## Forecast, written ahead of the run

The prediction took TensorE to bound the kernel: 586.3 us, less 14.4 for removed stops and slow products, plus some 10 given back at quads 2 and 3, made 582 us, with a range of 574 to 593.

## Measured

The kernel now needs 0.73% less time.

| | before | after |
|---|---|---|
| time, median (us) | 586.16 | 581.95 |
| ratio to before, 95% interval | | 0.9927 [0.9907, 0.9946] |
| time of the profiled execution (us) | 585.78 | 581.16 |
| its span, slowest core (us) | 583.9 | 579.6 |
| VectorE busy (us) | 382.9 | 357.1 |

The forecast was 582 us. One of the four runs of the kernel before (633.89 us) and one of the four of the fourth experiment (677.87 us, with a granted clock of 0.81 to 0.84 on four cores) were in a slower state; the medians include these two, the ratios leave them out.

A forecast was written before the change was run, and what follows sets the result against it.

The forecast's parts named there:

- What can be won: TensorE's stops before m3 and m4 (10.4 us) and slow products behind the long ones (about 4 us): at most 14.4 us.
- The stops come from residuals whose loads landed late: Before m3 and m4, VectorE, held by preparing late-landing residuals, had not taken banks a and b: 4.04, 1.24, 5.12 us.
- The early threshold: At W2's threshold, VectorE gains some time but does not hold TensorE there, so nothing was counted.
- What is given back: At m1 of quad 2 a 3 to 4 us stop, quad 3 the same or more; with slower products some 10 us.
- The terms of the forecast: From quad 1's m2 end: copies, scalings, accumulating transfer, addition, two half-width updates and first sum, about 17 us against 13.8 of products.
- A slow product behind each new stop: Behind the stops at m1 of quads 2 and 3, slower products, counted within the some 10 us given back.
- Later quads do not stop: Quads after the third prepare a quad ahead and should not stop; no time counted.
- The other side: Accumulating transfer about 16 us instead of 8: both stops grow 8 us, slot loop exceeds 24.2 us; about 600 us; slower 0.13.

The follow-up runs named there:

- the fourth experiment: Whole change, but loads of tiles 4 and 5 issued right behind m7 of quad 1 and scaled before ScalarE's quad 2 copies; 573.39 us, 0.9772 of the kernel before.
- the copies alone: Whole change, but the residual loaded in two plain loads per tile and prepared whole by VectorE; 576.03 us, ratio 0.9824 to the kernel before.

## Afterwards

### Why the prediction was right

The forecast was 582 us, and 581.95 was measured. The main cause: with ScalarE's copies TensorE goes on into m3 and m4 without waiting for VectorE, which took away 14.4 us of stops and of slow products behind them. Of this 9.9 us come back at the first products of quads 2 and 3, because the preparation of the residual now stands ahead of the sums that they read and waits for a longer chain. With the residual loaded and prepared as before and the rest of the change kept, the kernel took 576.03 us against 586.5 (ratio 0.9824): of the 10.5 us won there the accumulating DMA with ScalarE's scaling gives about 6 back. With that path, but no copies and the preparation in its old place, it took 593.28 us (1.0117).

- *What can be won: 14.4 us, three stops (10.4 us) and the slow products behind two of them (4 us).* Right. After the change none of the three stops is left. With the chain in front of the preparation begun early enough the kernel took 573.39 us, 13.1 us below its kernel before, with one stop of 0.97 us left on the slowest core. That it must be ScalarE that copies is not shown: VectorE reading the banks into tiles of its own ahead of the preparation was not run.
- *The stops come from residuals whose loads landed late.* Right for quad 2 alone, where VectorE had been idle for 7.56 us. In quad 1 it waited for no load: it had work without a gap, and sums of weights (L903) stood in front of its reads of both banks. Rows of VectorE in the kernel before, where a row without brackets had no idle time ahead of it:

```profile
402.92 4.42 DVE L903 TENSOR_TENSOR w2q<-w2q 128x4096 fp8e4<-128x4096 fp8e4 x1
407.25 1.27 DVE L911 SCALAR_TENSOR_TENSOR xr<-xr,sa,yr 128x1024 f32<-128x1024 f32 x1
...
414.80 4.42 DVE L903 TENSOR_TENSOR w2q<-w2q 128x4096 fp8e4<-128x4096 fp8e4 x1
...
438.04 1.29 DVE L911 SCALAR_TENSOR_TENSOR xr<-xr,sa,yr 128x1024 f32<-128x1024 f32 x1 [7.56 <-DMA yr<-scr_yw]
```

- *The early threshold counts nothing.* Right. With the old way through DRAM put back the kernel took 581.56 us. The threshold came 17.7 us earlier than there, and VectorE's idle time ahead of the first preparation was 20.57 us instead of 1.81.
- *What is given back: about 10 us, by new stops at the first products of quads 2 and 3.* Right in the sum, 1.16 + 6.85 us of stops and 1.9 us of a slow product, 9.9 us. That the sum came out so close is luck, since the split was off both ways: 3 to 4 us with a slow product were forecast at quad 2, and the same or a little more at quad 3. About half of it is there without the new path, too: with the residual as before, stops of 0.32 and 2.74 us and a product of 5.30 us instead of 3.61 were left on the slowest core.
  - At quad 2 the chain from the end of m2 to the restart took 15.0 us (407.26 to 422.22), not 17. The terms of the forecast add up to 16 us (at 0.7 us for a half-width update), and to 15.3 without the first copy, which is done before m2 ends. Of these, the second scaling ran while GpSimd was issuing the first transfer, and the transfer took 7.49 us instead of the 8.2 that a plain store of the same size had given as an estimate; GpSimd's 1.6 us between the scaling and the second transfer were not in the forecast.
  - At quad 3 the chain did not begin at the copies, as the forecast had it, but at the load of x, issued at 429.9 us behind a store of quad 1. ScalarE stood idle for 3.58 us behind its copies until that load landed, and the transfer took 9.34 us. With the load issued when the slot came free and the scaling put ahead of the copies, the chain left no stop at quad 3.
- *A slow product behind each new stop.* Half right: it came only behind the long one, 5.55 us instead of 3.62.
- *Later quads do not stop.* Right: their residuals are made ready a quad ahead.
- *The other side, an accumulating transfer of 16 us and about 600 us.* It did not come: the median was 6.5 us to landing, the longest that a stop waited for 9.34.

Task to carry out:
Copy back the listing above exactly, but only from the line with "- A slow product" through the line with "- Later quads", both ends included.

Answer to the problem:
- A slow product behind each new stop: Behind the stops at m1 of quads 2 and 3, slower products, counted within the some 10 us given back.
- Later quads do not stop: Quads after the third prepare a quad ahead and should not stop; no time counted.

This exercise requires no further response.